Amiton was found to be much less toxic than parathion to many insects but was considerably more toxic to acarid pests such as the spider-mite Tetranychus telarius. Field trials demonstrated its utility against the red mite Panonychus ulmi: a single treatment of 20 ppm was shown to give season-long control. This led to plans to market the compound under the trade name Tetram but the oral LD_{50} of 5 mg/kg to rats meant that the compound was comparable to parathion in mammalian toxicity while having a more limited use, so its development was halted as not being commercially viable. It had been intended to formulate it as its hydrogen oxalate (HC2O4−) salt, to minimise any hazard from the vapour.

The British Government was aware of the extreme toxicity of organophosphate compounds and some of the ICI materials were sent to Porton Down, Britain's chemical weapons research facility, for evaluation. This led to the identification of a new class of nerve agents, later named V (venomous) agents.
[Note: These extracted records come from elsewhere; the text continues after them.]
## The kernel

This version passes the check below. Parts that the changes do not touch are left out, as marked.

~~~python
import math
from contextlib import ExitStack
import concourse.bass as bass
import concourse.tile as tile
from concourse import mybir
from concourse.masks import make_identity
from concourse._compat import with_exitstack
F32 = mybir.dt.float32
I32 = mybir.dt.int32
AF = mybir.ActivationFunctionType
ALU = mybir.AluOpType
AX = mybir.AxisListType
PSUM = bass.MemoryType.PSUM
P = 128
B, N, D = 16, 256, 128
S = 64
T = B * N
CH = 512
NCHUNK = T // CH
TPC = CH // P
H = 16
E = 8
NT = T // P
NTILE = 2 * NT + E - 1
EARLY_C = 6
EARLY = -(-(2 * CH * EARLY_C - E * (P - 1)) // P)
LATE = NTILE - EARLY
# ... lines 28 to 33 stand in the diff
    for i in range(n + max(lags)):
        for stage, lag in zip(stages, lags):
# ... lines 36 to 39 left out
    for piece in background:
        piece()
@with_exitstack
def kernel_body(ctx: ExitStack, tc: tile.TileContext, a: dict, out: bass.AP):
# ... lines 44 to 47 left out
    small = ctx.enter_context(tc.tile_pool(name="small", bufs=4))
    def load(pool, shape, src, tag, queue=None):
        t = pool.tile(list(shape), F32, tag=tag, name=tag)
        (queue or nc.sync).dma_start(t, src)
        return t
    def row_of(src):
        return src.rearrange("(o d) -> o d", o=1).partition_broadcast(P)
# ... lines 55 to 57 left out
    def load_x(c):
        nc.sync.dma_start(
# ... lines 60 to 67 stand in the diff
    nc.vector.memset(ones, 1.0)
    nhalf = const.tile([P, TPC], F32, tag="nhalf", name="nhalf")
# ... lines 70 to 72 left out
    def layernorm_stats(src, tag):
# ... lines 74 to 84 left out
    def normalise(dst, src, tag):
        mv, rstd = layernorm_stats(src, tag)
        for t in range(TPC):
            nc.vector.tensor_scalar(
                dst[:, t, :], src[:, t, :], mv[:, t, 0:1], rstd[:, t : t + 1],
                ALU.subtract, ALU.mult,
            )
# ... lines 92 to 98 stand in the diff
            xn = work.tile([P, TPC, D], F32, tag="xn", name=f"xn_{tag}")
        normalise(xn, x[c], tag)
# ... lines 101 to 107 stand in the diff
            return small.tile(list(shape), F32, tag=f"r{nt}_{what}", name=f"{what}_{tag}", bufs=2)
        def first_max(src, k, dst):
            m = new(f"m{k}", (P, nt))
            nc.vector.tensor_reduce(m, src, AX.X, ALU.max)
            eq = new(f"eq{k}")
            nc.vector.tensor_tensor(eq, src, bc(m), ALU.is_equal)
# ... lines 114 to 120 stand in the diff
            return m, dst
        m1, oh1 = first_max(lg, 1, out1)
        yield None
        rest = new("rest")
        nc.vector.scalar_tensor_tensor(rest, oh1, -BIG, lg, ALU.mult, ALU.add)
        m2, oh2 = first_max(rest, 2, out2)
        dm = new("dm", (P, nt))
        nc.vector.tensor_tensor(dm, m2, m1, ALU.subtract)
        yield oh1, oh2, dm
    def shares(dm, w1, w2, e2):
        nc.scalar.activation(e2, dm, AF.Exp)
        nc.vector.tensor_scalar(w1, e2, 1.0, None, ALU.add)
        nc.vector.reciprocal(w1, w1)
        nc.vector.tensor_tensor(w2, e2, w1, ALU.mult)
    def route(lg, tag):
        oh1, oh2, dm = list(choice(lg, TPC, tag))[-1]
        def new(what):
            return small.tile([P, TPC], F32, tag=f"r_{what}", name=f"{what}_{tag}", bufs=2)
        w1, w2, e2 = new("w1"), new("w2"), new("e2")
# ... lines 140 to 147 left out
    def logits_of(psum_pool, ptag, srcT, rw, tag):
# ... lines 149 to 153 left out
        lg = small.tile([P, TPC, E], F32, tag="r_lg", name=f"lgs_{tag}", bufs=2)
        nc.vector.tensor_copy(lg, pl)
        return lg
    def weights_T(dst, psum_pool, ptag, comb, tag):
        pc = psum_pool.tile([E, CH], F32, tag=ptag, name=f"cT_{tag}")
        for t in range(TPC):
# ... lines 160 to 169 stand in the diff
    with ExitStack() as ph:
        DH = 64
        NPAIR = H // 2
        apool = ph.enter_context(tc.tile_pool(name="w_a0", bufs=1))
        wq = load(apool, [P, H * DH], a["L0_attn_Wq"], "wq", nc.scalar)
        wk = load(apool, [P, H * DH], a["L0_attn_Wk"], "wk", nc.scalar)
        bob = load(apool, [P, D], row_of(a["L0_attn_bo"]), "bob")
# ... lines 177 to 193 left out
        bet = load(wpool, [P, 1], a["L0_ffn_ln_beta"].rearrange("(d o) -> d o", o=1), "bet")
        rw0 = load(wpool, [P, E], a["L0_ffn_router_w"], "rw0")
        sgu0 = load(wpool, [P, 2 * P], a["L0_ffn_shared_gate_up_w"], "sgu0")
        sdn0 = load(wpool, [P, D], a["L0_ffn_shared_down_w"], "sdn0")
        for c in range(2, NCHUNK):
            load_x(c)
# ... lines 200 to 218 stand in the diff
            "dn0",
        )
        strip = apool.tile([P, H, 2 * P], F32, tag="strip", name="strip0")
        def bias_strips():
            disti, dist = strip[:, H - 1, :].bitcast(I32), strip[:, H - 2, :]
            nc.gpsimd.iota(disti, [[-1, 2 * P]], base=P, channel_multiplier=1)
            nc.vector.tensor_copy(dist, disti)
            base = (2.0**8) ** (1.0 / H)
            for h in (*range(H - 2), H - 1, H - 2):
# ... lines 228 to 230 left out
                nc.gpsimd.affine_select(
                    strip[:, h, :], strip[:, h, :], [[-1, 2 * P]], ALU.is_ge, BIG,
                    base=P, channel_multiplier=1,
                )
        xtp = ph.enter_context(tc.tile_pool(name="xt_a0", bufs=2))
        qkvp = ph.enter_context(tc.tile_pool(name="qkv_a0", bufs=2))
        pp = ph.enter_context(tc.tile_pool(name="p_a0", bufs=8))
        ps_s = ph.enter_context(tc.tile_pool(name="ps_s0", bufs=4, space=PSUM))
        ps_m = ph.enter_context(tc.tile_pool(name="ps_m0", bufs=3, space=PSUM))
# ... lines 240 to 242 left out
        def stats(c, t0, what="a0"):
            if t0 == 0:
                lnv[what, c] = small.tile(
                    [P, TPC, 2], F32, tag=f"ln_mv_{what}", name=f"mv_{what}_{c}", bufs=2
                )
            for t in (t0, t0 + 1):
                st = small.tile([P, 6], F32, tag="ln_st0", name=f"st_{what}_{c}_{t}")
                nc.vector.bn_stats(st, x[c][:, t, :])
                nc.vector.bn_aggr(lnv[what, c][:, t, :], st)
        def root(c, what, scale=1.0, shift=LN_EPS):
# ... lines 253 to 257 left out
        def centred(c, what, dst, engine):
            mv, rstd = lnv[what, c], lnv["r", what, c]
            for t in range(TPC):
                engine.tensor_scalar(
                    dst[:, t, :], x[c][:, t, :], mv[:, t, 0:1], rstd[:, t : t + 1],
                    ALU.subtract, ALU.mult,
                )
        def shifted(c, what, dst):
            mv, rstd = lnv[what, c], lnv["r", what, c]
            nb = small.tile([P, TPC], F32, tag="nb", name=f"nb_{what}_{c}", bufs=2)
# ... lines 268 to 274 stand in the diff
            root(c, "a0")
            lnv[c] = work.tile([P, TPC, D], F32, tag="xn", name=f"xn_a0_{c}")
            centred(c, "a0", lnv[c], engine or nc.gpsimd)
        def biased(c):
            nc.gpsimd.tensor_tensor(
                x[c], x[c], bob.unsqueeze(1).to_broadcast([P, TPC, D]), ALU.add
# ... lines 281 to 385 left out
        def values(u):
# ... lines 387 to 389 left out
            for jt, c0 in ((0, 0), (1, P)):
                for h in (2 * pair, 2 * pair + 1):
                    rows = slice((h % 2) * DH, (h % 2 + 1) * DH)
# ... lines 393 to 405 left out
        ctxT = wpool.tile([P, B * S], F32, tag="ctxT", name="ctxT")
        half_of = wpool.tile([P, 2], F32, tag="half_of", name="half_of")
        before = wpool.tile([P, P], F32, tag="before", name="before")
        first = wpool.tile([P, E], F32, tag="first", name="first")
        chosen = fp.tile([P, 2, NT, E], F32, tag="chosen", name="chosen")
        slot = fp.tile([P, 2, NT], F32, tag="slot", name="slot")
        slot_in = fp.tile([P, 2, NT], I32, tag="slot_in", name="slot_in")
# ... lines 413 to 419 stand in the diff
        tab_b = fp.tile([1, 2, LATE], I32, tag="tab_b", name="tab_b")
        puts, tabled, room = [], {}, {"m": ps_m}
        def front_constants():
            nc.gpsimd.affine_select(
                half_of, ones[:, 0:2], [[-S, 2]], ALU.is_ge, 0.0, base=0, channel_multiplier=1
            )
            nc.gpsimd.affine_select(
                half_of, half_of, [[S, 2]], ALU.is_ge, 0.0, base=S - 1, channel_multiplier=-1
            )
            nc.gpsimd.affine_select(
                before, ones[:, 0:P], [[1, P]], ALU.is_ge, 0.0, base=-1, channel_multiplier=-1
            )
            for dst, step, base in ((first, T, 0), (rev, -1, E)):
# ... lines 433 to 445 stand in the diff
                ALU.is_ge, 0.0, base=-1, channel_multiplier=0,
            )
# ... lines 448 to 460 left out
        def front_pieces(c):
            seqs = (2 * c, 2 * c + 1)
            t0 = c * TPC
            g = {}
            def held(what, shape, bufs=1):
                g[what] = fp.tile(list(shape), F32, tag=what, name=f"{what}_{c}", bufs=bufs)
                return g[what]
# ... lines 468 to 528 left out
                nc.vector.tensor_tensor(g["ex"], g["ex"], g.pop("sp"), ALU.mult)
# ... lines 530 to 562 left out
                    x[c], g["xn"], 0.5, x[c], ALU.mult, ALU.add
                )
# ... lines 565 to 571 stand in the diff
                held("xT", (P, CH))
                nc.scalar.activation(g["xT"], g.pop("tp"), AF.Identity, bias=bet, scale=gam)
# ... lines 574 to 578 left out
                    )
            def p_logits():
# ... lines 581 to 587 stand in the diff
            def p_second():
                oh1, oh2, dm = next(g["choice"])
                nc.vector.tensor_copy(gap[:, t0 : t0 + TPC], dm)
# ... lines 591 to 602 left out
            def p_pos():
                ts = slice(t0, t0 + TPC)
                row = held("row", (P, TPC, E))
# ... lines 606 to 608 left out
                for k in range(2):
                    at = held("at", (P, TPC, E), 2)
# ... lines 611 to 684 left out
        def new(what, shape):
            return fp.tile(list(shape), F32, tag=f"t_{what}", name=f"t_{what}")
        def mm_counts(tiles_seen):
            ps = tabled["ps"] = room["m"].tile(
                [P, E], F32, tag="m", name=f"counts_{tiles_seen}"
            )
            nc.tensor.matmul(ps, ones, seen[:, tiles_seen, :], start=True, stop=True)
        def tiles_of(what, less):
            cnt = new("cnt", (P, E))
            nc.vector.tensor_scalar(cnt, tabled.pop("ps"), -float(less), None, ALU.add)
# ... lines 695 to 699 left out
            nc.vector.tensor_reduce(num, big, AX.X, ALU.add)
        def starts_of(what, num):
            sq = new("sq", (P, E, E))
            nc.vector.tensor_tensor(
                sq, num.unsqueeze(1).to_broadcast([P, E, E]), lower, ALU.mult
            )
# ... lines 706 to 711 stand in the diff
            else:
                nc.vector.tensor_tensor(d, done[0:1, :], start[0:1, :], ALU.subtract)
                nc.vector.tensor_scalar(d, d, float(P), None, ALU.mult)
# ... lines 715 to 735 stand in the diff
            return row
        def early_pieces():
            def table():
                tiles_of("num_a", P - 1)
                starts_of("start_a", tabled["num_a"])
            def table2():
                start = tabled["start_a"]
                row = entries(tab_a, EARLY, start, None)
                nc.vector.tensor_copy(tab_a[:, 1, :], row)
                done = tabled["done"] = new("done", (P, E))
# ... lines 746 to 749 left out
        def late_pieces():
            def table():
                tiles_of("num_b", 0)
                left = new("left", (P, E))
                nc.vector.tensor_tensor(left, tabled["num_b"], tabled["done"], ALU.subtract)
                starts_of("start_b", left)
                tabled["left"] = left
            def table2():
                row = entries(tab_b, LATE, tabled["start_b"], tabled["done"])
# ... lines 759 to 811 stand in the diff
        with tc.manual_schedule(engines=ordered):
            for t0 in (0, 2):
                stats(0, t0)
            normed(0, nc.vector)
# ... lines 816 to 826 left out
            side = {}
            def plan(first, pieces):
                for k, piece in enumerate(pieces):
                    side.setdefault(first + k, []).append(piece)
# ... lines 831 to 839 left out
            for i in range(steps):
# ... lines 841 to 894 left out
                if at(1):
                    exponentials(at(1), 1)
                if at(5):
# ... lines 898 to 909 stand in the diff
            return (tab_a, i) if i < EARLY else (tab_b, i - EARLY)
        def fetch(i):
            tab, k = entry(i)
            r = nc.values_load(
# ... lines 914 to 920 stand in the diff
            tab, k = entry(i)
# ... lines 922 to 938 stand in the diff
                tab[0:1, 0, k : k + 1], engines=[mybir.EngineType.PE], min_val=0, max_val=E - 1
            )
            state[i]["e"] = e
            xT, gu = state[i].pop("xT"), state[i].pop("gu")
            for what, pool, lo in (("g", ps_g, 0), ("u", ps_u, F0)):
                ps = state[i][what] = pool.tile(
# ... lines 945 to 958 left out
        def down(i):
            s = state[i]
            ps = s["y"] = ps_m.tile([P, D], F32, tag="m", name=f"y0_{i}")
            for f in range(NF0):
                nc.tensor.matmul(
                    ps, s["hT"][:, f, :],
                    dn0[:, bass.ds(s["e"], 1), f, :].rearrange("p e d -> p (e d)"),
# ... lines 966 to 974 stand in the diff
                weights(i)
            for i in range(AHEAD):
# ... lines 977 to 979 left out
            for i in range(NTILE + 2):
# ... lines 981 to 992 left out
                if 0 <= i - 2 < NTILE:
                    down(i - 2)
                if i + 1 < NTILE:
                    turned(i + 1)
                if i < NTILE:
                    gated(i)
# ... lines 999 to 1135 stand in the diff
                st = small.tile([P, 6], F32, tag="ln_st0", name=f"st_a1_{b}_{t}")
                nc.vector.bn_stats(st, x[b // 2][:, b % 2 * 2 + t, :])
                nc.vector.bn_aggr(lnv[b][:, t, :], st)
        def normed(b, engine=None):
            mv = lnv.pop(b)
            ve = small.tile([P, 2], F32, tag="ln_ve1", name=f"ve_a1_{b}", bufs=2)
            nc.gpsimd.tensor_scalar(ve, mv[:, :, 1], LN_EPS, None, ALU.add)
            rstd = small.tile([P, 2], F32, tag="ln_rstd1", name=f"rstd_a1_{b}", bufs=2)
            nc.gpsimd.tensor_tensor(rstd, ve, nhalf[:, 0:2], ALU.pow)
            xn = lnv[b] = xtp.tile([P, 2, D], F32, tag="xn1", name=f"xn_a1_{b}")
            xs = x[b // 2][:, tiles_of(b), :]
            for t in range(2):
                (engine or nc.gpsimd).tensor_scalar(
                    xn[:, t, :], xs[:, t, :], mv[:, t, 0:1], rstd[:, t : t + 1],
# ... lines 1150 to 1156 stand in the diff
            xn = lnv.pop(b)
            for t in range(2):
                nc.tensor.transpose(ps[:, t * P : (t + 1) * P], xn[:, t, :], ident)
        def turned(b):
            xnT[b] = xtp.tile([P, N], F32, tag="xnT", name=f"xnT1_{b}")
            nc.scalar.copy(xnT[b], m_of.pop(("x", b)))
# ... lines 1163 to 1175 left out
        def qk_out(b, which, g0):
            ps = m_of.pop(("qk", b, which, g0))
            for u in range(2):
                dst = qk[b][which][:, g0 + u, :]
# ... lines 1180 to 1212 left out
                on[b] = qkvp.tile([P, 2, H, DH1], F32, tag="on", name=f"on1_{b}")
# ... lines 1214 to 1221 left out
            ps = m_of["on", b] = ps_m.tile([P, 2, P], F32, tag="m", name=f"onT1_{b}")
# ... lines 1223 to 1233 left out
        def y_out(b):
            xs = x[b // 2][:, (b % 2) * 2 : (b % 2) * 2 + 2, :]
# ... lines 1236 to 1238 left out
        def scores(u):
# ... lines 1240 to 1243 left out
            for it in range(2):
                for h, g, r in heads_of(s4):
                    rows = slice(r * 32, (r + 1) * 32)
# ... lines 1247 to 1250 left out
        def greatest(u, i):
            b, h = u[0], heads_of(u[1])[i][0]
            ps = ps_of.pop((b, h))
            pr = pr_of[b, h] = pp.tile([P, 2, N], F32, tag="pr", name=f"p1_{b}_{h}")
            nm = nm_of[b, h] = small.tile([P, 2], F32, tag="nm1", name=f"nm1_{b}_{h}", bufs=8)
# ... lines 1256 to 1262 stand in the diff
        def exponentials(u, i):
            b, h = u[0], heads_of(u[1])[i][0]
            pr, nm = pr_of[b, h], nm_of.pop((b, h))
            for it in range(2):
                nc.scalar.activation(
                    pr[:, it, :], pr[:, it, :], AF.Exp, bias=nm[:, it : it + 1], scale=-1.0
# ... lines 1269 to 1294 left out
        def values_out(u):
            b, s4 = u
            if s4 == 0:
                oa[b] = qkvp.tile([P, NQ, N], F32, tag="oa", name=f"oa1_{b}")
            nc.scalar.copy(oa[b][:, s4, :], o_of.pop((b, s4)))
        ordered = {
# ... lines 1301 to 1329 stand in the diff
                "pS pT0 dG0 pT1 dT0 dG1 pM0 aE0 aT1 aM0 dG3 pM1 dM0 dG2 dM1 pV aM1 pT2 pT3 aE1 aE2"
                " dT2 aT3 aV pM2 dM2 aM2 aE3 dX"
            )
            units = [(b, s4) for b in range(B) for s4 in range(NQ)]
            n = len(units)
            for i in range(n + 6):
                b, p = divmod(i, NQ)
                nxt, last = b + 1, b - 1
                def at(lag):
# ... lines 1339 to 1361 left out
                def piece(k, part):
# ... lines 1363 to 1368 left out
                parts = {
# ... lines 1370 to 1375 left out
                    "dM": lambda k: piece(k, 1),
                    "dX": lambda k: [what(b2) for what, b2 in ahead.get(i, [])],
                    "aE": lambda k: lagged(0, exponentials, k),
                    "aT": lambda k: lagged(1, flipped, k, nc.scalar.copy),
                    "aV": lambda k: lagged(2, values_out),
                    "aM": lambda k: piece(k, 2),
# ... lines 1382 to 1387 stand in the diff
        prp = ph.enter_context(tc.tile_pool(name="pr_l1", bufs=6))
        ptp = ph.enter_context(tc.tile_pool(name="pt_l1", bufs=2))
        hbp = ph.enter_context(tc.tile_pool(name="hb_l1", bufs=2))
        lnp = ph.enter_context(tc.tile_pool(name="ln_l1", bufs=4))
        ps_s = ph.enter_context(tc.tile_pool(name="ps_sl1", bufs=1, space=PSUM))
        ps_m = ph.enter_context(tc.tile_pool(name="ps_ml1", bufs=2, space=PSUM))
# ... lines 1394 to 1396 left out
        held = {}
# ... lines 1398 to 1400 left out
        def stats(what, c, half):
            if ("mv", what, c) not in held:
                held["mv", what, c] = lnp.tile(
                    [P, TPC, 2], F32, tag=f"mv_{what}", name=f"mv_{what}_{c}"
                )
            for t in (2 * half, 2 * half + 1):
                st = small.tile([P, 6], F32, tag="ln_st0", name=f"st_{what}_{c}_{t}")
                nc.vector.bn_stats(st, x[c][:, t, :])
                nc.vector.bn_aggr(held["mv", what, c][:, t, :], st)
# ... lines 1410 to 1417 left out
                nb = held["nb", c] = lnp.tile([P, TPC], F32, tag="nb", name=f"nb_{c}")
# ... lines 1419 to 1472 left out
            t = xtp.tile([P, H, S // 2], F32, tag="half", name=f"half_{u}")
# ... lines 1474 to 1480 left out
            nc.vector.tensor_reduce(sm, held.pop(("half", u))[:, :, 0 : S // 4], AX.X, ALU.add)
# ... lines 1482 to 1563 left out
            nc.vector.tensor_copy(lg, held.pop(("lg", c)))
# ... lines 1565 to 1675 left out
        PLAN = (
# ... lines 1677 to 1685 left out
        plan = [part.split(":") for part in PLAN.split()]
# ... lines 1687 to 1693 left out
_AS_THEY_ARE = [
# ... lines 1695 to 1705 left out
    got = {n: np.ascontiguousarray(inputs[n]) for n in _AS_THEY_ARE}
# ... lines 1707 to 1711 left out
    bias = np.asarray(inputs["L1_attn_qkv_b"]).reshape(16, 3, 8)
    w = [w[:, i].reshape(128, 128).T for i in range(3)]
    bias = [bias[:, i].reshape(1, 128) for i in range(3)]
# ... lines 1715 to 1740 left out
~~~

Britain officially renounced chemical and biological weapons in 1956, but the United States continued research into this class, leading to the mass production of VX—a chemically similar but far more toxic compound—in 1961. Amiton was no longer pursued for chemical warfare or as a pesticide.

==Synthesis==
Amiton was first made at ICI by direct treatment of the sodium salt of 2-diethylaminoethanethiol with diethyl phosphorochloridate:

(CH3CH2)2NCH2CH2S- Na+ + ClP(=O)(OCH2CH2)2 -> amiton + NaCl

It was characterised as its hydrogen oxalate salt, with melting point 98–99°C. Alternative methods tried included the reaction between 2-diethylaminoethyl chloride and sodium diethyl phosphorothioate:

(CH3CH2)2NCH2CH2Cl + Na+ -SP(=O)(OCH2CH2)2 -> amiton + NaCl

Surprisingly, amiton is also the product of reacting diethylethanolamine with diethyl phosphorochloridothionate, where the initially formed thionate ester (CH3CH2)2NCH2CH2OP(=S)(OCH2CH2)2 rearranges under the conditions of the reaction:

(CH3CH2)2NCH2CH2O- Na+ + ClP(=S)(OCH2CH2)2 -> amiton + NaCl

==Regulation==
VG is classified as an extremely hazardous substance in the United States as defined in Section 302 of the U.S. Emergency Planning and Community Right-to-Know Act (42 U.S.C. 11002), and is subject to strict reporting requirements by facilities which produce, store, or use it in significant quantities.

The Chemical Weapons Convention (CWC) classifies amiton as a Schedule 2 chemical. These are subject to fewer restrictions than Schedule 1 chemicals but are still highly regulated. CWC member states are required to submit annual reports detailing the amounts they synthesize, process, consume, import, or export. Any trade involving these chemicals must specify the recipient country: exports to non-CWC member states are prohibited. These regulations ensure strict monitoring and prevent misuse while allowing legitimate industrial and research applications.